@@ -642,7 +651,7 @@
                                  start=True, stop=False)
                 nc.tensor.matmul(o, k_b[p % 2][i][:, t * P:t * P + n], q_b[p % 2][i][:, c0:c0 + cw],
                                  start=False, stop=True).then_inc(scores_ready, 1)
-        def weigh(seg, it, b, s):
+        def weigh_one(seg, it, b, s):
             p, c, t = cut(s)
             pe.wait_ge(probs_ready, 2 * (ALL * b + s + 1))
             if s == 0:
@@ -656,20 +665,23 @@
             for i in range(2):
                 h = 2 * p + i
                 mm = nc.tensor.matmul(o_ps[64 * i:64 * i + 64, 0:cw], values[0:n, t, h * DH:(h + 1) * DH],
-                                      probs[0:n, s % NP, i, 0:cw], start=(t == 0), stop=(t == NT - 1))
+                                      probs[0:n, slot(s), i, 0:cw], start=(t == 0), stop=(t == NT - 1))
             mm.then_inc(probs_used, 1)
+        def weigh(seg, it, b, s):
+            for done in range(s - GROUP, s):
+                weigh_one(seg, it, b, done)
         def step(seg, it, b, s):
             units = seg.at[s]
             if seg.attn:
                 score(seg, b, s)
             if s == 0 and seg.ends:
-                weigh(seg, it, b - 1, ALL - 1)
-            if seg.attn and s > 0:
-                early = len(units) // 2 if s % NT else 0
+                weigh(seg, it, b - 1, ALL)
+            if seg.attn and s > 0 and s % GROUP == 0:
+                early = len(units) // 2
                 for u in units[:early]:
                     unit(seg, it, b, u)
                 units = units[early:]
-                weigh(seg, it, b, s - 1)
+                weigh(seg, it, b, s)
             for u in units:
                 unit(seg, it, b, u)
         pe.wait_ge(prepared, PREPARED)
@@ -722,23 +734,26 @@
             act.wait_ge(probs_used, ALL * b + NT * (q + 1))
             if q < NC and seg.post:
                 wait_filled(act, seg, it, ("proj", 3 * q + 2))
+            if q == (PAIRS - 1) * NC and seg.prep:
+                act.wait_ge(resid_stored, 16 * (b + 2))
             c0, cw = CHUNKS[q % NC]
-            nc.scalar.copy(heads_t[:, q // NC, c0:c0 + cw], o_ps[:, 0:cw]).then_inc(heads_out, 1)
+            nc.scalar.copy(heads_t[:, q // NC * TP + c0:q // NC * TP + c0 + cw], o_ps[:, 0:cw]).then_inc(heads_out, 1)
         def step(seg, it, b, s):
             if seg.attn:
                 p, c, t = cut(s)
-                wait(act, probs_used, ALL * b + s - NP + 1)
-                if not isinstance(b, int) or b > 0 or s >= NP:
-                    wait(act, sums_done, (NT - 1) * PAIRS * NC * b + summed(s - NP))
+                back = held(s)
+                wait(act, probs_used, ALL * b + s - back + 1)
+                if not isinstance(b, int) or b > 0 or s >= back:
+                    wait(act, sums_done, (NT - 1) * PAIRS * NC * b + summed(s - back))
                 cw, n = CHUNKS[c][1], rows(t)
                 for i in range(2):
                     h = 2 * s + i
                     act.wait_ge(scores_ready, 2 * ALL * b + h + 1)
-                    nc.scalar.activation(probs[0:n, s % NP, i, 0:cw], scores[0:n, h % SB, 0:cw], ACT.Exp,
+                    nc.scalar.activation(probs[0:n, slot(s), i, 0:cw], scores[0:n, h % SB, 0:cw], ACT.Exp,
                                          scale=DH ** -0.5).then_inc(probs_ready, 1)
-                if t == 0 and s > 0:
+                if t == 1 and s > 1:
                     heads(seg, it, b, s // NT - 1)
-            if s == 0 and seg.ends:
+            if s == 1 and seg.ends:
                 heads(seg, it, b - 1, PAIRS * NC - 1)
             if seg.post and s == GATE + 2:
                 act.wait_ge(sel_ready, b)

### WHAT THE EXERCISE ASKS
After reading the listing, write out every line of it exactly.

### WRITTEN ANSWER
@@ -642,7 +651,7 @@
                                  start=True, stop=False)
                 nc.tensor.matmul(o, k_b[p % 2][i][:, t * P:t * P + n], q_b[p % 2][i][:, c0:c0 + cw],
                                  start=False, stop=True).then_inc(scores_ready, 1)
-        def weigh(seg, it, b, s):
+        def weigh_one(seg, it, b, s):
             p, c, t = cut(s)
             pe.wait_ge(probs_ready, 2 * (ALL * b + s + 1))
             if s == 0:
@@ -656,20 +665,23 @@
             for i in range(2):
                 h = 2 * p + i
                 mm = nc.tensor.matmul(o_ps[64 * i:64 * i + 64, 0:cw], values[0:n, t, h * DH:(h + 1) * DH],
-                                      probs[0:n, s % NP, i, 0:cw], start=(t == 0), stop=(t == NT - 1))
+                                      probs[0:n, slot(s), i, 0:cw], start=(t == 0), stop=(t == NT - 1))
             mm.then_inc(probs_used, 1)
+        def weigh(seg, it, b, s):
+            for done in range(s - GROUP, s):
+                weigh_one(seg, it, b, done)
         def step(seg, it, b, s):
             units = seg.at[s]
             if seg.attn:
                 score(seg, b, s)
             if s == 0 and seg.ends:
-                weigh(seg, it, b - 1, ALL - 1)
-            if seg.attn and s > 0:
-                early = len(units) // 2 if s % NT else 0
+                weigh(seg, it, b - 1, ALL)
+            if seg.attn and s > 0 and s % GROUP == 0:
+                early = len(units) // 2
                 for u in units[:early]:
                     unit(seg, it, b, u)
                 units = units[early:]
-                weigh(seg, it, b, s - 1)
+                weigh(seg, it, b, s)
             for u in units:
                 unit(seg, it, b, u)
         pe.wait_ge(prepared, PREPARED)
@@ -722,23 +734,26 @@
             act.wait_ge(probs_used, ALL * b + NT * (q + 1))
             if q < NC and seg.post:
                 wait_filled(act, seg, it, ("proj", 3 * q + 2))
+            if q == (PAIRS - 1) * NC and seg.prep:
+                act.wait_ge(resid_stored, 16 * (b + 2))
             c0, cw = CHUNKS[q % NC]
-            nc.scalar.copy(heads_t[:, q // NC, c0:c0 + cw], o_ps[:, 0:cw]).then_inc(heads_out, 1)
+            nc.scalar.copy(heads_t[:, q // NC * TP + c0:q // NC * TP + c0 + cw], o_ps[:, 0:cw]).then_inc(heads_out, 1)
         def step(seg, it, b, s):
             if seg.attn:
                 p, c, t = cut(s)
-                wait(act, probs_used, ALL * b + s - NP + 1)
-                if not isinstance(b, int) or b > 0 or s >= NP:
-                    wait(act, sums_done, (NT - 1) * PAIRS * NC * b + summed(s - NP))
+                back = held(s)
+                wait(act, probs_used, ALL * b + s - back + 1)
+                if not isinstance(b, int) or b > 0 or s >= back:
+                    wait(act, sums_done, (NT - 1) * PAIRS * NC * b + summed(s - back))
                 cw, n = CHUNKS[c][1], rows(t)
                 for i in range(2):
                     h = 2 * s + i
                     act.wait_ge(scores_ready, 2 * ALL * b + h + 1)
-                    nc.scalar.activation(probs[0:n, s % NP, i, 0:cw], scores[0:n, h % SB, 0:cw], ACT.Exp,
+                    nc.scalar.activation(probs[0:n, slot(s), i, 0:cw], scores[0:n, h % SB, 0:cw], ACT.Exp,
                                          scale=DH ** -0.5).then_inc(probs_ready, 1)
-                if t == 0 and s > 0:
+                if t == 1 and s > 1:
                     heads(seg, it, b, s // NT - 1)
-            if s == 0 and seg.ends:
+            if s == 1 and seg.ends:
                 heads(seg, it, b - 1, PAIRS * NC - 1)
             if seg.post and s == GATE + 2:
                 act.wait_ge(sel_ready, b)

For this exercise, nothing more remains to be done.